Pese a esto, hay alternativas recomendadas por la ciencia, señala la nutricionista argentina Florencia Villafañe en el portal web Mejor con Salud. "Una buena dieta no es solo la que contribuye a la pérdida de peso. Si hablamos de bienestar general, es conveniente saber que la alimentación debe ser variada y completa desde el punto de vista nutricional", se indica en la publicación.

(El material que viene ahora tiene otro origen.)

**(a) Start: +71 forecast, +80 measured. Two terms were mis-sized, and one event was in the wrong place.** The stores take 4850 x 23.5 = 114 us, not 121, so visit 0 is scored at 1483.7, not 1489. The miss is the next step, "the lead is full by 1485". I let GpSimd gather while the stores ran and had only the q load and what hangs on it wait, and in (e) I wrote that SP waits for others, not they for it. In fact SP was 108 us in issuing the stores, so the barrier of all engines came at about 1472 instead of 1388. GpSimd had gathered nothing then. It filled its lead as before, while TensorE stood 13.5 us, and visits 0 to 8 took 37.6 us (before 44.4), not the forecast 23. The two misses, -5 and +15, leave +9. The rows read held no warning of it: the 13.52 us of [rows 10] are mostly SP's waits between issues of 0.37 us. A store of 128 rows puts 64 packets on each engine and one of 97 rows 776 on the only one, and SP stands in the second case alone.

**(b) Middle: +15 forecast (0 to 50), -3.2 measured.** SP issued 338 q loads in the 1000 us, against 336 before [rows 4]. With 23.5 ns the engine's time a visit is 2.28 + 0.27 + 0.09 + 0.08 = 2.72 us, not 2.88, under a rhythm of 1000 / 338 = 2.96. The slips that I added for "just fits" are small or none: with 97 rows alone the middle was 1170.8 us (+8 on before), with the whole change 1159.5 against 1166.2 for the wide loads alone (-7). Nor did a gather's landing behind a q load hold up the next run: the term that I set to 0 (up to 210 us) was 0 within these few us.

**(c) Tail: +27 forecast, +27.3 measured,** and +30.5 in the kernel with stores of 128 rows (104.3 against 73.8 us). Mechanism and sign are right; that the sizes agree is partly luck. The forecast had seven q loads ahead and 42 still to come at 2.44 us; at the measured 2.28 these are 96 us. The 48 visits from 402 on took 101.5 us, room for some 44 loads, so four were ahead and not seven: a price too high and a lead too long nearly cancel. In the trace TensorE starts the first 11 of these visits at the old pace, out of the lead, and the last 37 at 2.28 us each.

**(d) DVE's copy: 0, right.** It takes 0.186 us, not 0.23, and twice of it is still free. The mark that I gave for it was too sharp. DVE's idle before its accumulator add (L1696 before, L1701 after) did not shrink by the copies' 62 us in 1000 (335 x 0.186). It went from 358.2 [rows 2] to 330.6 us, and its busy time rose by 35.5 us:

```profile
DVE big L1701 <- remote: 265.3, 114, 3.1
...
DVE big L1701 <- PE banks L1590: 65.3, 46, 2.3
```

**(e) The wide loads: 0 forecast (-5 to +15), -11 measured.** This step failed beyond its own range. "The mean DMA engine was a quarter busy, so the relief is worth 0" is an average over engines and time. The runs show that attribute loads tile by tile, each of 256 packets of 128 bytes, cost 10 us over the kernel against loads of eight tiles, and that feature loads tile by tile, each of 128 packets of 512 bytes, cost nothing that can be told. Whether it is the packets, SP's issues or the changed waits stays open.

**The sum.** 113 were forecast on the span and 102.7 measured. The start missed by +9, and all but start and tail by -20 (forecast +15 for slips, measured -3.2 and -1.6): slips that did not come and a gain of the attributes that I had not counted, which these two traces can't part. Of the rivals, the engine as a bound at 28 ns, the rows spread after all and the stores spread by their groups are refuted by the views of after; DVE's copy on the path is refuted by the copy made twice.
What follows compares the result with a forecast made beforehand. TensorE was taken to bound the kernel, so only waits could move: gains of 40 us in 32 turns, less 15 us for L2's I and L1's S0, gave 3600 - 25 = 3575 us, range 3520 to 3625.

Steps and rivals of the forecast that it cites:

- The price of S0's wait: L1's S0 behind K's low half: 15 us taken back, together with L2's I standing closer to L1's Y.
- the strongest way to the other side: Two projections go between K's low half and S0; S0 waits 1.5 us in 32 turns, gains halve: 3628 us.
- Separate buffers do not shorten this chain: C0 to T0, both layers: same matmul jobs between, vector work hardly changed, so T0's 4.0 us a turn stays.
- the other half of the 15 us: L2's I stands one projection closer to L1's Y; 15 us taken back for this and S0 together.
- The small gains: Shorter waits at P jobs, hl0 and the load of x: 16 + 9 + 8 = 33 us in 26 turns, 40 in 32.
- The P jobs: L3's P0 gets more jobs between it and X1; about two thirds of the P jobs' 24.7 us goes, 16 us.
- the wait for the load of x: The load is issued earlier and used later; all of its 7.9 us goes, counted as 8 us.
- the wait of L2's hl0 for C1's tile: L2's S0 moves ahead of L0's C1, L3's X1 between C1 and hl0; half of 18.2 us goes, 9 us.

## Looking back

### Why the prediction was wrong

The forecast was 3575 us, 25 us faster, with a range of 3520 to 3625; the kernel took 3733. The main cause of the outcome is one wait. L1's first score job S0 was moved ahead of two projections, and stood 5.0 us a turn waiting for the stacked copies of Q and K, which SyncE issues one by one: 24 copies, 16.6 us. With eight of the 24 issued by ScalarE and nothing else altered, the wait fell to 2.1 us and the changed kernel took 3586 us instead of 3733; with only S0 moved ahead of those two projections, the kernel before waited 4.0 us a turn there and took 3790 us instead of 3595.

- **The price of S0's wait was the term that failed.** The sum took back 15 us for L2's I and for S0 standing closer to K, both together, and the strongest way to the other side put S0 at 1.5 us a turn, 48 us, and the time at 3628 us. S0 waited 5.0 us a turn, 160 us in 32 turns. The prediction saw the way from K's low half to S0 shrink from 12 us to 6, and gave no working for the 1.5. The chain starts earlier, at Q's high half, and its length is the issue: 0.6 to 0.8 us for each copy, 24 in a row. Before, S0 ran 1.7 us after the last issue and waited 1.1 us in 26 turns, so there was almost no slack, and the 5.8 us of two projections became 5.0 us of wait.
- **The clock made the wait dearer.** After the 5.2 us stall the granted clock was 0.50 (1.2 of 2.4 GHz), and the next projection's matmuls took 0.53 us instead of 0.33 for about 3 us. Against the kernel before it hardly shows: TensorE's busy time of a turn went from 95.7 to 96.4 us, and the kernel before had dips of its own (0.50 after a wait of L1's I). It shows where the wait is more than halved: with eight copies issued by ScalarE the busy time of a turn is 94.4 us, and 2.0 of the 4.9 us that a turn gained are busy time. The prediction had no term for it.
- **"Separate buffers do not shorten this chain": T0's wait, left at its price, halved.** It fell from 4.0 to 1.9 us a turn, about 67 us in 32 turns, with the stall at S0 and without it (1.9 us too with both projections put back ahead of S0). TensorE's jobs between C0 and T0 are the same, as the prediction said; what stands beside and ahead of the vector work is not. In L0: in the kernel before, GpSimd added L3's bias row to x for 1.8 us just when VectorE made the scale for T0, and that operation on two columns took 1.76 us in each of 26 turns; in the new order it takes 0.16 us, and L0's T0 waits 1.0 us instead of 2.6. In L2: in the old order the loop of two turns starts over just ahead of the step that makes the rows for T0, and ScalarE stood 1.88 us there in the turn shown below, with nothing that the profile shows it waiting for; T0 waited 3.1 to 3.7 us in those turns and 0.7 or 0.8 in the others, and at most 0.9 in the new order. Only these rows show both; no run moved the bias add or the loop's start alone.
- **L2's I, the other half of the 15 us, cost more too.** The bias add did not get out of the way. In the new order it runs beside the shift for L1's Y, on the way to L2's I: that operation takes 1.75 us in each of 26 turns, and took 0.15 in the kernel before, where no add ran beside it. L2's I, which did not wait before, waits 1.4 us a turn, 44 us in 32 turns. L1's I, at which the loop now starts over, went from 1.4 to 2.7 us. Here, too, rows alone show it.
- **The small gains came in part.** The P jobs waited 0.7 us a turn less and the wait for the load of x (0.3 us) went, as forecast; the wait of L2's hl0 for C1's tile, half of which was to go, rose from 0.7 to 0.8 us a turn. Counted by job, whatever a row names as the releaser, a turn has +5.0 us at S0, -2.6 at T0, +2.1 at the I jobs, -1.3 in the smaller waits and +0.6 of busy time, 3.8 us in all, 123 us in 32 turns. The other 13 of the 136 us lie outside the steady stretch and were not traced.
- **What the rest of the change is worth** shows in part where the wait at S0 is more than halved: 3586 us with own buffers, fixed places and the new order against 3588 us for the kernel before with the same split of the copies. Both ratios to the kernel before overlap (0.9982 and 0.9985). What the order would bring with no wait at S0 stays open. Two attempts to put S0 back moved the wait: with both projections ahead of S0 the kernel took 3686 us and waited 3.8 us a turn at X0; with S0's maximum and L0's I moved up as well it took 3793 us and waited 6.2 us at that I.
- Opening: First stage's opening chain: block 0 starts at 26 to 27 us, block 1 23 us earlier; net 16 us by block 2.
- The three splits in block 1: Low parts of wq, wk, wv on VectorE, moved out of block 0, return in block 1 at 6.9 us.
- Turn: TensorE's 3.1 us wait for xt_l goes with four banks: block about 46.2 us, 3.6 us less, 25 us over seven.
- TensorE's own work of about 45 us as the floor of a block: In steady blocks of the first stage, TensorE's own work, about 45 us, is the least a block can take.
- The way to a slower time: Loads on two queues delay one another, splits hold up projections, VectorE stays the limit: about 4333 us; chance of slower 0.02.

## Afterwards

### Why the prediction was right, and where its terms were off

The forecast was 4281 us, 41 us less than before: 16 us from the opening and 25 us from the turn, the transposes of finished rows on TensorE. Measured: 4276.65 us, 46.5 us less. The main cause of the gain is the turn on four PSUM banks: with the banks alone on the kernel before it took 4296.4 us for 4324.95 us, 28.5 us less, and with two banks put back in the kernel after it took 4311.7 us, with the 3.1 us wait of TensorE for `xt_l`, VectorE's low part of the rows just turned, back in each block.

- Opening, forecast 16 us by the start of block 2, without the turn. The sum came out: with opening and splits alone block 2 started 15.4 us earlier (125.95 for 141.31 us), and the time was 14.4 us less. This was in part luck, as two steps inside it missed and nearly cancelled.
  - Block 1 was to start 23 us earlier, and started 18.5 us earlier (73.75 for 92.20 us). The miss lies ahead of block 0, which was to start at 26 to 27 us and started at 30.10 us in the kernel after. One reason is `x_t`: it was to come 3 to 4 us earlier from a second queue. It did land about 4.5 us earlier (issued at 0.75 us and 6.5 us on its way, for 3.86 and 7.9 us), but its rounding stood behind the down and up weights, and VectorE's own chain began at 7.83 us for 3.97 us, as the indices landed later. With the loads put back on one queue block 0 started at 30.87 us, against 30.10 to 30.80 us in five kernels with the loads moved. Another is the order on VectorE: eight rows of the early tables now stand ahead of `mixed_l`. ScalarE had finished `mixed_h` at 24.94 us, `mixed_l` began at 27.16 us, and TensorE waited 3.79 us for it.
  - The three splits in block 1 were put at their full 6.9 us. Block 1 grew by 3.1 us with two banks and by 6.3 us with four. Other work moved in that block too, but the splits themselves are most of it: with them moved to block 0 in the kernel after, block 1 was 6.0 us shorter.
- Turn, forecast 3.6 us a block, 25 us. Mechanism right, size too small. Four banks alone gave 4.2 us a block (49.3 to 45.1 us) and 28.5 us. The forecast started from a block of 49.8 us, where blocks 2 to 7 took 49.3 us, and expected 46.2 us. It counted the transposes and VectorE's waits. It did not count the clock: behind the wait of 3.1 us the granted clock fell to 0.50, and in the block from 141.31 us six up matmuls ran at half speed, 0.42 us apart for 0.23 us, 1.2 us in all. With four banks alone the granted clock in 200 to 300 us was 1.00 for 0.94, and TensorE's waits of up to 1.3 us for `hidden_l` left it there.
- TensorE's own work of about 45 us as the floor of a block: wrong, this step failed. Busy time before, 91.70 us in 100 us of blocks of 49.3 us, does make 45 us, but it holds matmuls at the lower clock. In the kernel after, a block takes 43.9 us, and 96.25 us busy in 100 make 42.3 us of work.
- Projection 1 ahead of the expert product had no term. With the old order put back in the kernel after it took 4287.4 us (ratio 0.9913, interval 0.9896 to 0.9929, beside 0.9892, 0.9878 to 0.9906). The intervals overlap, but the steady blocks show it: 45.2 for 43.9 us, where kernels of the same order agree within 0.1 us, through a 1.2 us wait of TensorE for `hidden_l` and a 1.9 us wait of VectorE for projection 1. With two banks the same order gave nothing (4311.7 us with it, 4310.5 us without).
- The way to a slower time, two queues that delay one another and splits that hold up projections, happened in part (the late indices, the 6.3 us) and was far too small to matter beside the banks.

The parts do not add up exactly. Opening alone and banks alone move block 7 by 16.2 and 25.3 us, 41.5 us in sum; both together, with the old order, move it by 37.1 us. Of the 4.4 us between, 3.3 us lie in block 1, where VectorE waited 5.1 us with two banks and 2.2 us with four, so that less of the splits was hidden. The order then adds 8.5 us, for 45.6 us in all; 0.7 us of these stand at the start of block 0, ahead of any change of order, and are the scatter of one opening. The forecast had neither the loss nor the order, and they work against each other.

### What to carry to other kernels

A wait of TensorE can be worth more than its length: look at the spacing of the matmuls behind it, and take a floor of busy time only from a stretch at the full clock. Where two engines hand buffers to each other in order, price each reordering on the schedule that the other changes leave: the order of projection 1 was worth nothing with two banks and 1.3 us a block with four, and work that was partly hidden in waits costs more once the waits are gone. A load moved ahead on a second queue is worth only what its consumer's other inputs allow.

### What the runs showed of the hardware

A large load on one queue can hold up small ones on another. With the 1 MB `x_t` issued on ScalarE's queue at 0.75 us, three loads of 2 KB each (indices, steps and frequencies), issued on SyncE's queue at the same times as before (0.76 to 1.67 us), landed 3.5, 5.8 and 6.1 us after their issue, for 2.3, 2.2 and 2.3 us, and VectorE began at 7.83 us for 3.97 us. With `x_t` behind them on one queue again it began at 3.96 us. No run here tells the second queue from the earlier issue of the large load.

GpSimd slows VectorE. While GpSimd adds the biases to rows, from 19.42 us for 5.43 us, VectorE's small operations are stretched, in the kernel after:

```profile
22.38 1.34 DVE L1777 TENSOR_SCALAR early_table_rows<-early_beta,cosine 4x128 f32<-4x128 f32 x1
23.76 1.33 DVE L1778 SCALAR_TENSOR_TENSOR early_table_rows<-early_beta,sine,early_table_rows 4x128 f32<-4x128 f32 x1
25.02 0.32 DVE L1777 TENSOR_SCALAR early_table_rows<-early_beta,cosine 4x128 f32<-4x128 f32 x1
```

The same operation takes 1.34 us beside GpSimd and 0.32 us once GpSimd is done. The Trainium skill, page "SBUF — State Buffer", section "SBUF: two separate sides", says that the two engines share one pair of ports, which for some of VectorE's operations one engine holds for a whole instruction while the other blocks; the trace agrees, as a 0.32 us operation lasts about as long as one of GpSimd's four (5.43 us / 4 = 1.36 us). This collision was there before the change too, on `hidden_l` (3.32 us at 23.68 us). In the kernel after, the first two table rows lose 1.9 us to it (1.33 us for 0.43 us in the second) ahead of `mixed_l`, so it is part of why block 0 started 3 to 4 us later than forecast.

Estas son algunas dietas respaldadas por evidencia científica, según la especialista:

Dieta mediterránea

Se trata de una de las dietas "con mayor evidencia científica acumulada en cuanto a sus beneficios en la salud humana", esto debido a que puede contribuir en la prevención y tratamiento de diversas patologías. Estas son sus características:

Prioriza el consumo de alimentos de origen vegetal en abundancia, como frutas, verduras, legumbres, cereales integrales, frutos secos.
Recomienda el consumo diario de productos lácteos, sobre todo yogur y quesos.
Enfatiza el uso de aceite de oliva como grasa principal.
Sugiere una ingesta abundante de agua y bebidas naturales, como infusiones.
Aconseja un consumo moderado de carnes rojas no procesadas, pescados y huevos. Asimismo, evita las carnes procesadas.
Limita o evita todos aquellos productos industrializados.

La dieta DASH
Sus siglas provienen de Dietary Approaches to Stop Hypertension que significa: enfoque dietario para detener la hipertensión. Esta dieta está basada en las recomendaciones realizadas por la Asociación Americana del Corazón (AHA), que están enfocadas en disminuir la presión arterial y prevenir las enfermedades cardiovaculares.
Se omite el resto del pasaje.